=== EXERCISE REQUIREMENTS ===
Search the data for the string "lambda" and gather each line it is in.
=====
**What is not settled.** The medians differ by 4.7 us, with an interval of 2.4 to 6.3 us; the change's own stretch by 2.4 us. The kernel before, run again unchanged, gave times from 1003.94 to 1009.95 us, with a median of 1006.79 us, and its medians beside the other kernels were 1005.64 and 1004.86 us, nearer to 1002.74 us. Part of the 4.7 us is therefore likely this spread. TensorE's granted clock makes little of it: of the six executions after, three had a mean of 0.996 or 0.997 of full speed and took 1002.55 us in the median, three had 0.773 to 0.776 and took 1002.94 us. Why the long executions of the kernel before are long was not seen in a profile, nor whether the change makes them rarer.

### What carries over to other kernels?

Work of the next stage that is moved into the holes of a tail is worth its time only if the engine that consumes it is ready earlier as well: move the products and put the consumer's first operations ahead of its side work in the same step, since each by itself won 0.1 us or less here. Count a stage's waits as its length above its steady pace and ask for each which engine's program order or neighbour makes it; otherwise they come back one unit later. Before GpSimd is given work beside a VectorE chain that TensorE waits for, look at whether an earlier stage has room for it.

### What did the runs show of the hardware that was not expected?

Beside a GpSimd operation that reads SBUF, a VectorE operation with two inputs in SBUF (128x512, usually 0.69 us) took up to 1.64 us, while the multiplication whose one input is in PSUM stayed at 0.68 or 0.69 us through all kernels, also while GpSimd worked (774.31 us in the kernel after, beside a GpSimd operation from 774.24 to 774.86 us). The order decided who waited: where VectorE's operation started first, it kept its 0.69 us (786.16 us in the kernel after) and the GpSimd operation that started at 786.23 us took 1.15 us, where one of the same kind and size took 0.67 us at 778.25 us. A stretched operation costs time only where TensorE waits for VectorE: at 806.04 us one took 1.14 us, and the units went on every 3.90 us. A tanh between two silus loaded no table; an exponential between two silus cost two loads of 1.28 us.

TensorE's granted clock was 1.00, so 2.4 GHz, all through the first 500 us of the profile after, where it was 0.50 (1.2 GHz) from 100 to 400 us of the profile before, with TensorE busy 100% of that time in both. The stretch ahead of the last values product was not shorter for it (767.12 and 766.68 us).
=====
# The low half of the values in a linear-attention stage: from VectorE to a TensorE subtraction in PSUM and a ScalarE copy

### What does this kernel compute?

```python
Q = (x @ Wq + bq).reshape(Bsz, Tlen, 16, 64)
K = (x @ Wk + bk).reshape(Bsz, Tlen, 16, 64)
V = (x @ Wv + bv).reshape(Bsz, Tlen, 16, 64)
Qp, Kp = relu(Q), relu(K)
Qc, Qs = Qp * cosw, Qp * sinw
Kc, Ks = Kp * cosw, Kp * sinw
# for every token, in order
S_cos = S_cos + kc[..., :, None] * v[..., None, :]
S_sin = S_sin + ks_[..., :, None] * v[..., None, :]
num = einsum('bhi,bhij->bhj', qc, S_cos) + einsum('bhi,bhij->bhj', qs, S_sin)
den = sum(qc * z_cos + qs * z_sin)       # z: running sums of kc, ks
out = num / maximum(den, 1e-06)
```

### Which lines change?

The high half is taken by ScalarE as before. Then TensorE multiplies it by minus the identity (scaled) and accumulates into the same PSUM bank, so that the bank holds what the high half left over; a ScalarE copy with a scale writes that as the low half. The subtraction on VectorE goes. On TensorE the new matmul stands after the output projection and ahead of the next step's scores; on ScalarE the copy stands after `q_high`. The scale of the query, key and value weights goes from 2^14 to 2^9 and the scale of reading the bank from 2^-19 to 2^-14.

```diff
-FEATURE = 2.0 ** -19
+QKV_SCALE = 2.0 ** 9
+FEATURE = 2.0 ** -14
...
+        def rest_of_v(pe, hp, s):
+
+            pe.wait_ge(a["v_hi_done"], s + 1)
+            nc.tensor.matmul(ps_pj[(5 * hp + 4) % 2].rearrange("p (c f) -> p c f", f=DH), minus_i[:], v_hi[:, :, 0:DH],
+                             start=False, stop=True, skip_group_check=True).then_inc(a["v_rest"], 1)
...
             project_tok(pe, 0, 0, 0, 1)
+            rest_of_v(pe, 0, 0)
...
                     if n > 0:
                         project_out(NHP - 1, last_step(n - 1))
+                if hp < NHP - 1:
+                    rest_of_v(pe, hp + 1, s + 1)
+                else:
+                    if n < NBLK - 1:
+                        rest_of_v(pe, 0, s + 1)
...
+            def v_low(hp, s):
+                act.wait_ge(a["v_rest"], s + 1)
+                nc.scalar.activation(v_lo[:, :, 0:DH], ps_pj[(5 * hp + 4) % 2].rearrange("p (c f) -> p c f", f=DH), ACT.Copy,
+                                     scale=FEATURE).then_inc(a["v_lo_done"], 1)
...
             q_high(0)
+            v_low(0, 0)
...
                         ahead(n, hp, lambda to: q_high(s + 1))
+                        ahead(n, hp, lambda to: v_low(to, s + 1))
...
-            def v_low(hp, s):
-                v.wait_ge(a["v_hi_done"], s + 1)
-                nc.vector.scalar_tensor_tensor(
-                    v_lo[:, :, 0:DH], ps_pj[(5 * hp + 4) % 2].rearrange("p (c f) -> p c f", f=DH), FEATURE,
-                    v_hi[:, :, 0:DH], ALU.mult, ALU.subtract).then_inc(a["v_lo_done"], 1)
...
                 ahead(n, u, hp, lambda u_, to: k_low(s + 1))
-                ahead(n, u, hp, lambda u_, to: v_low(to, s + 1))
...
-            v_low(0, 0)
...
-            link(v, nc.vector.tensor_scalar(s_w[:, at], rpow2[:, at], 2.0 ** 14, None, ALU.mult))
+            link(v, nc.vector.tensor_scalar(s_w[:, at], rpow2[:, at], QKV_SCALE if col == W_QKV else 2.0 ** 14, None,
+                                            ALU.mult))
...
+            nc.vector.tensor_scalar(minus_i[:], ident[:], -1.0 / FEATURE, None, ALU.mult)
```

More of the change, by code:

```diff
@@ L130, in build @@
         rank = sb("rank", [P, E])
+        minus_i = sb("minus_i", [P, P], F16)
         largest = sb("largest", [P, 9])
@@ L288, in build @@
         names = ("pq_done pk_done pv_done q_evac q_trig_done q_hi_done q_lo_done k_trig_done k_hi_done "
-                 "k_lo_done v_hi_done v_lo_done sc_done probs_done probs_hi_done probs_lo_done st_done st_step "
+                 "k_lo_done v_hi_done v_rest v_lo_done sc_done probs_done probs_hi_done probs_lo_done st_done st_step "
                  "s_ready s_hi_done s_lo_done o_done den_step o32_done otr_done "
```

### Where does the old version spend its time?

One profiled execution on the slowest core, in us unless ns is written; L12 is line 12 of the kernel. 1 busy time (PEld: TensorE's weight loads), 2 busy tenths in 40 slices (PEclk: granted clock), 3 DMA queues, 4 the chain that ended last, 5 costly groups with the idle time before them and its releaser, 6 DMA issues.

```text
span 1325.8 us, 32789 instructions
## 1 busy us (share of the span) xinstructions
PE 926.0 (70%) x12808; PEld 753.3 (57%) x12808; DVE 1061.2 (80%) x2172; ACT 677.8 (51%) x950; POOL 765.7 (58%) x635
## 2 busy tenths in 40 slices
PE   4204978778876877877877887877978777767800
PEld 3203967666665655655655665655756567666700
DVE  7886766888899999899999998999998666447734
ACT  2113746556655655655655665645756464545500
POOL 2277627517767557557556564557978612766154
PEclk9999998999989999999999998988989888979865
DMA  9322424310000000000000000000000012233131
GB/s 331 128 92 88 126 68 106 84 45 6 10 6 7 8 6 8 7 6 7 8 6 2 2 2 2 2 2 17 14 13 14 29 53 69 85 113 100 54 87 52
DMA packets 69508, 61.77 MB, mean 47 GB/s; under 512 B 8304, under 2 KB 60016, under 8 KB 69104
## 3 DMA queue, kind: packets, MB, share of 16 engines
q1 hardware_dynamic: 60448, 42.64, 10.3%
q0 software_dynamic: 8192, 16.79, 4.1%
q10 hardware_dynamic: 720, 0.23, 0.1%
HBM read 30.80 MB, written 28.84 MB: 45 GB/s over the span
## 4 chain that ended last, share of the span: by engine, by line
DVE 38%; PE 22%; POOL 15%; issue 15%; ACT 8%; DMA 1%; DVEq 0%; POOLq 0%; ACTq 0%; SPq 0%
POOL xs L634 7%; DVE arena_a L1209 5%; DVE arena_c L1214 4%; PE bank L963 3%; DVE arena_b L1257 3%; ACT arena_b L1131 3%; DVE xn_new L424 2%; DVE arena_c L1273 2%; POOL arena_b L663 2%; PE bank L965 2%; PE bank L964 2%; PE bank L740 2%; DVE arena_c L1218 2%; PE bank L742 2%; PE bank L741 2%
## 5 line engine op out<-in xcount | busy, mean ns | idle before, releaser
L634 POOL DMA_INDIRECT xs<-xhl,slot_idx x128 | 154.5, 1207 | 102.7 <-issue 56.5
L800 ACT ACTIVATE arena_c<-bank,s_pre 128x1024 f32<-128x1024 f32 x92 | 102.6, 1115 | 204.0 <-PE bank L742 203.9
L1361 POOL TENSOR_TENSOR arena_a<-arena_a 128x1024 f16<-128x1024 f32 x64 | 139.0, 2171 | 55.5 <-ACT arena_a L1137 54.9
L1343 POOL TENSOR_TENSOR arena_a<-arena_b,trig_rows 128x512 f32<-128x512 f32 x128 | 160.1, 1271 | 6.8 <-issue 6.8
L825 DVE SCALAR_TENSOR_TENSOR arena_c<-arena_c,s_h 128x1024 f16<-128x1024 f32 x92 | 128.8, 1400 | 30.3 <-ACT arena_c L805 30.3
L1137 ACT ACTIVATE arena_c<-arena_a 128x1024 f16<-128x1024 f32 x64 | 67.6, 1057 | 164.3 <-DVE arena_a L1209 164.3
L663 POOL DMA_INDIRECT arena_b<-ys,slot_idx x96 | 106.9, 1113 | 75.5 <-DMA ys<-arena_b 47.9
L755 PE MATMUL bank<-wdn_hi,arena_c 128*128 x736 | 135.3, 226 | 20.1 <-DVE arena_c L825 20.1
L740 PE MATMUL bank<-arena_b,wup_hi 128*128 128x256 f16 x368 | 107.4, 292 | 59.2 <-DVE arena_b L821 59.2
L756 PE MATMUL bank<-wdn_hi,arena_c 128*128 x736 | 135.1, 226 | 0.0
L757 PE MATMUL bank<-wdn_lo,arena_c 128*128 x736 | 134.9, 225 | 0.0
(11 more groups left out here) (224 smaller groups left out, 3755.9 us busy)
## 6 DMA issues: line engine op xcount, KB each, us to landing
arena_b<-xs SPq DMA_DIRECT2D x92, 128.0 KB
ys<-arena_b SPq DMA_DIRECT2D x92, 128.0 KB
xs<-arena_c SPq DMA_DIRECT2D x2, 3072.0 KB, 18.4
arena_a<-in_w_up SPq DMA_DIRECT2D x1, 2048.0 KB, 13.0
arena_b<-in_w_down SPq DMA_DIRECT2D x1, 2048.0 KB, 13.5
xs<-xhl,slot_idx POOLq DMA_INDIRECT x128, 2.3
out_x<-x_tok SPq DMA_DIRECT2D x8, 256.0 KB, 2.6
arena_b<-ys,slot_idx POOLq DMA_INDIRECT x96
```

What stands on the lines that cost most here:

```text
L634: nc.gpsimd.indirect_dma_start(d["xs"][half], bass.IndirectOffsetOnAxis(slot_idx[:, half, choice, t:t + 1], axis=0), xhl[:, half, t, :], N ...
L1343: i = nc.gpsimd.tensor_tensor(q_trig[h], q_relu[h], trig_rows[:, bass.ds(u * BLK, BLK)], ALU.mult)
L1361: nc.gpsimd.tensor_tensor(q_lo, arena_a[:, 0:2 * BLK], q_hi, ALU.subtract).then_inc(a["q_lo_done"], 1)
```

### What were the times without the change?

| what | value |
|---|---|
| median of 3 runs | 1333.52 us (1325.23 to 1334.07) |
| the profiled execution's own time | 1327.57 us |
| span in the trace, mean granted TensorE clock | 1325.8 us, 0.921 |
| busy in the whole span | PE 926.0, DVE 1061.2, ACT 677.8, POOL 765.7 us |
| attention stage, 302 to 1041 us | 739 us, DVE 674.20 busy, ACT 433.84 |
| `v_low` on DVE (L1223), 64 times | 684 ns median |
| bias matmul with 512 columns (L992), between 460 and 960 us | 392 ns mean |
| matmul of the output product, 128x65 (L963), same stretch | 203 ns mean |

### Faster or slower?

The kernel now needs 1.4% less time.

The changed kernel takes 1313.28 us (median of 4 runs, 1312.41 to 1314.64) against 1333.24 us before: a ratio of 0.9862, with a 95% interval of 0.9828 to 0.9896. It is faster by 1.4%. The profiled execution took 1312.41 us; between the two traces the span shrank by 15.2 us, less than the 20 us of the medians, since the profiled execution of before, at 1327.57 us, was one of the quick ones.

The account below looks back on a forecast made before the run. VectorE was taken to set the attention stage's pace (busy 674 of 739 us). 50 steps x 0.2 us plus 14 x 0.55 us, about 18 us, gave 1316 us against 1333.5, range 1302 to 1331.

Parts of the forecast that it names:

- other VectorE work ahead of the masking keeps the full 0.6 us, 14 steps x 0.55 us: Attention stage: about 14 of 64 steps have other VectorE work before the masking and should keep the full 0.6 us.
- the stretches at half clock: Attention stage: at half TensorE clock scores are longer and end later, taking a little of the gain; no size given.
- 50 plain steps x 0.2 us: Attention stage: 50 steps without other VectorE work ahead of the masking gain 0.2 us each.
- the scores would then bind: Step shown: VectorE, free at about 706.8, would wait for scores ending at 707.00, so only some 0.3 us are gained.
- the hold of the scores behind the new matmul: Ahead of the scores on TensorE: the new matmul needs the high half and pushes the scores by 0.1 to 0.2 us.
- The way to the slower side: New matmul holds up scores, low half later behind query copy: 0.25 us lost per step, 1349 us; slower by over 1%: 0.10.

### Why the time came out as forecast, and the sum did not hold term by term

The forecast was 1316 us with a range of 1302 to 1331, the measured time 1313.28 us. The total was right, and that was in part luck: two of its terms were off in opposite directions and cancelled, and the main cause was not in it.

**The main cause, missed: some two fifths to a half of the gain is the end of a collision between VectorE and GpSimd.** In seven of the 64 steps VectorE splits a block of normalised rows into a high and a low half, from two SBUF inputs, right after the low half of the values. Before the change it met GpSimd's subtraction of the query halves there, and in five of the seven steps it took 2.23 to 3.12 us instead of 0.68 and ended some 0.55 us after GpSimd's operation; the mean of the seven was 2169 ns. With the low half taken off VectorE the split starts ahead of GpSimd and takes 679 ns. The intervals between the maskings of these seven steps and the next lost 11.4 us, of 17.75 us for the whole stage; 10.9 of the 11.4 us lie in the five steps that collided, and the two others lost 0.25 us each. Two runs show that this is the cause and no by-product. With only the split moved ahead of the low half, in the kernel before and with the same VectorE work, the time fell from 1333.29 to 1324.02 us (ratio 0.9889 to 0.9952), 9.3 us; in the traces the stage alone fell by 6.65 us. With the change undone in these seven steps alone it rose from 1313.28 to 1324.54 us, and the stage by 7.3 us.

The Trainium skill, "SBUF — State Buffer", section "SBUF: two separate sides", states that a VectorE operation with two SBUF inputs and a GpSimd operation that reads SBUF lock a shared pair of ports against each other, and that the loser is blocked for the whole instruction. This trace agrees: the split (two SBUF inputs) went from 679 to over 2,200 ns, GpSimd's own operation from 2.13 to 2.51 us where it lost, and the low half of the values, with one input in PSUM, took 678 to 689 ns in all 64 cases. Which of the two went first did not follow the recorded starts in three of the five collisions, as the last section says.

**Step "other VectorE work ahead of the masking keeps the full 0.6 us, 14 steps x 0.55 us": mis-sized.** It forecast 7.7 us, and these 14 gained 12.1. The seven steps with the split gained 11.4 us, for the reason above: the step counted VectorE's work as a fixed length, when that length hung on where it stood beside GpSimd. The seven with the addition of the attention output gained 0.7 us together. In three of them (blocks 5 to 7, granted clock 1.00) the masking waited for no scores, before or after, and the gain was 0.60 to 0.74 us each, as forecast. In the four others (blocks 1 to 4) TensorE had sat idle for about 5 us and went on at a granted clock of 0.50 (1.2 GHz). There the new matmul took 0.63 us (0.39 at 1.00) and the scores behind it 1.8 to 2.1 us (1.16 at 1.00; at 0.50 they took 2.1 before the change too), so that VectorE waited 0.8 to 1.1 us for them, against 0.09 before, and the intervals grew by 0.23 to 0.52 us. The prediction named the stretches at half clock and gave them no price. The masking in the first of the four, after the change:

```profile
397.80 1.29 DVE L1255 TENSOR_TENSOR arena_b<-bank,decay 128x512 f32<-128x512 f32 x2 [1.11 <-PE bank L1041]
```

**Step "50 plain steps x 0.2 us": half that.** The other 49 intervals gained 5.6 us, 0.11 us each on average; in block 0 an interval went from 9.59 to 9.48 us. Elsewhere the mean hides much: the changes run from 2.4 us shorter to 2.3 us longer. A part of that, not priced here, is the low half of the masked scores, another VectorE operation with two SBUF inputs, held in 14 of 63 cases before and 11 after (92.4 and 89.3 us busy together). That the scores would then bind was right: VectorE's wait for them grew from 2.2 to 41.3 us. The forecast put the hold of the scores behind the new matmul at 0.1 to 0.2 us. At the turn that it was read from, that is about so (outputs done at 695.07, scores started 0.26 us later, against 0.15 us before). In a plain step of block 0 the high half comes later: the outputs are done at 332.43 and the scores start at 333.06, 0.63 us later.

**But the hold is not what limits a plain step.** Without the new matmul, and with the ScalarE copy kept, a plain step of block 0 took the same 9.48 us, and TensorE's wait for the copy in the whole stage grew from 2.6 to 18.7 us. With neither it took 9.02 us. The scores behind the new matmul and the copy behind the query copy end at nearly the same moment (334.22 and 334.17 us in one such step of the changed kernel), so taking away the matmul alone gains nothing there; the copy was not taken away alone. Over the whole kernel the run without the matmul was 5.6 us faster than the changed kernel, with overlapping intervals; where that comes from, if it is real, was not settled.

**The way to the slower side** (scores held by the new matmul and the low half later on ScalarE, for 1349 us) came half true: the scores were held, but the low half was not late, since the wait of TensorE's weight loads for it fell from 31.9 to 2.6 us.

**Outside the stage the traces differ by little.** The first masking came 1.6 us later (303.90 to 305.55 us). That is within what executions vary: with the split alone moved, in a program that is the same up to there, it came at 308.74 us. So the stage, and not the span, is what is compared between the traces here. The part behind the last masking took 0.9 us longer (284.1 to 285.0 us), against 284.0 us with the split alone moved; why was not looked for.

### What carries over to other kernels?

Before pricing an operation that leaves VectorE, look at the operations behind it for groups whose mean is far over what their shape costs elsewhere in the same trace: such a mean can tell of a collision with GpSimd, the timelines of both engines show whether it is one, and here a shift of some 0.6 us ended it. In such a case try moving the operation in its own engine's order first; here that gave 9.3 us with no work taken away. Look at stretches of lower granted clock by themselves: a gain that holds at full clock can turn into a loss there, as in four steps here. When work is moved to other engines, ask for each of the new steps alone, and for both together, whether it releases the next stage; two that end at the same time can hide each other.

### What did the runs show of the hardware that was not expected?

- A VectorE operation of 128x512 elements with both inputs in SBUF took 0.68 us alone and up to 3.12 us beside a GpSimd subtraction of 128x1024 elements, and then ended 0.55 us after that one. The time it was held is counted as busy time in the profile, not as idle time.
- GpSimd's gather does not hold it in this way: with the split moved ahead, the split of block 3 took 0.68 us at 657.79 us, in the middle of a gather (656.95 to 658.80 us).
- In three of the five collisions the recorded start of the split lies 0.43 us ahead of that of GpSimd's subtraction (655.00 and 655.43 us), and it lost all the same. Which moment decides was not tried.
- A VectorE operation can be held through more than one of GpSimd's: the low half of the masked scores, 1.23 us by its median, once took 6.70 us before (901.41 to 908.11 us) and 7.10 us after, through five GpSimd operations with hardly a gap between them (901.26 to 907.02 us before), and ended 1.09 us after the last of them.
=====
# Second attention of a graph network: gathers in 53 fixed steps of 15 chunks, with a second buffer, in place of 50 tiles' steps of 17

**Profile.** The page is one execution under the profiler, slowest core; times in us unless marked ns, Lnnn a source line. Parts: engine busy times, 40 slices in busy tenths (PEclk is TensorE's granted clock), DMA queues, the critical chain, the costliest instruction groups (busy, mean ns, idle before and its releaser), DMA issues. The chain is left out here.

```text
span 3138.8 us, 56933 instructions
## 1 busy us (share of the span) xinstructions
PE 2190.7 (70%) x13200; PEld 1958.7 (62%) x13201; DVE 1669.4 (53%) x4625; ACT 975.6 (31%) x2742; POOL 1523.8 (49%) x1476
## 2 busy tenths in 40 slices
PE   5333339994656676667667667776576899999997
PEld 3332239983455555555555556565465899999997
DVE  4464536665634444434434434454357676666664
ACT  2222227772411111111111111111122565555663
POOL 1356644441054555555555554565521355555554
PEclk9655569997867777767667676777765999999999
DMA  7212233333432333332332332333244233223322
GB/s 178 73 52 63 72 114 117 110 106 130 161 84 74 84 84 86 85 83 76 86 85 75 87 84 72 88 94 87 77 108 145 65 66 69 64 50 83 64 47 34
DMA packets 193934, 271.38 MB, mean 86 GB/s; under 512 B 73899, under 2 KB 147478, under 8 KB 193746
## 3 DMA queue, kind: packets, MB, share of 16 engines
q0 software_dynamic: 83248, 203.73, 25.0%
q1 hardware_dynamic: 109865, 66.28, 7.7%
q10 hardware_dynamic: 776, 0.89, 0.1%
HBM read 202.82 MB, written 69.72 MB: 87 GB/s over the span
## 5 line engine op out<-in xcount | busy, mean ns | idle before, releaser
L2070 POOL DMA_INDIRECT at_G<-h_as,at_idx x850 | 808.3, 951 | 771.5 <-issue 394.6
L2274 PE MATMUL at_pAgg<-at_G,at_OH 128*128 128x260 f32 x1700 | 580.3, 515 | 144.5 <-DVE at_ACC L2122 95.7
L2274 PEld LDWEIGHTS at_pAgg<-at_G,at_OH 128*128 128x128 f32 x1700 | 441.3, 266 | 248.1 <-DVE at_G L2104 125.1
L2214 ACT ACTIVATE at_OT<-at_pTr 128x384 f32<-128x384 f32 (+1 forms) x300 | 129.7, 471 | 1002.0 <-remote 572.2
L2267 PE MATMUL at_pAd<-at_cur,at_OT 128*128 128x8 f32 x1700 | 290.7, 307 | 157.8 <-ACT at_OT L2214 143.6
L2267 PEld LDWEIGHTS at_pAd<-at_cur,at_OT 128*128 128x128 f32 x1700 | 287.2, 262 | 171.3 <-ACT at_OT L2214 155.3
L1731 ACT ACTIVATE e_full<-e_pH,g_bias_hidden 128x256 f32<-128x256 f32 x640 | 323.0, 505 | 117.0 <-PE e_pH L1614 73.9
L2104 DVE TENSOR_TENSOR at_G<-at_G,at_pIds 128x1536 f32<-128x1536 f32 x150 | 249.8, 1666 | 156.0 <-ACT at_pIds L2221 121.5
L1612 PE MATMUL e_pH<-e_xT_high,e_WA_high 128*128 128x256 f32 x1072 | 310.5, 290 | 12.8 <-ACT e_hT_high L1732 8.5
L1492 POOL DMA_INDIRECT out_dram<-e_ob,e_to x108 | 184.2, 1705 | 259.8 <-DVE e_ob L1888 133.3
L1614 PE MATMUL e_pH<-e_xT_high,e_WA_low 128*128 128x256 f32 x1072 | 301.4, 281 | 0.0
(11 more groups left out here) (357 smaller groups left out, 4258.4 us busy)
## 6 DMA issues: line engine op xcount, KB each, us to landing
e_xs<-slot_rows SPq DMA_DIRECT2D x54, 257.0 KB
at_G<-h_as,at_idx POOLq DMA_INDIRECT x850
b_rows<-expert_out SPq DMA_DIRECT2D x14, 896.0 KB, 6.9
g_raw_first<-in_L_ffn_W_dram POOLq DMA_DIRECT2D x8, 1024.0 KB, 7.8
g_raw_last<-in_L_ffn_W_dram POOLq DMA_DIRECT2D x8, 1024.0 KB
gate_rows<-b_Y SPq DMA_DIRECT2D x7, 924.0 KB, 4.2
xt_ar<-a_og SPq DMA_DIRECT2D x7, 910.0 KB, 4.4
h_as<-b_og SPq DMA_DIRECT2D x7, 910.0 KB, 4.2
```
=====
=== EXERCISE RESPONSE ===
                         ahead(n, hp, lambda to: q_high(s + 1))
+                        ahead(n, hp, lambda to: v_low(to, s + 1))
                 ahead(n, u, hp, lambda u_, to: k_low(s + 1))
-                ahead(n, u, hp, lambda u_, to: v_low(to, s + 1))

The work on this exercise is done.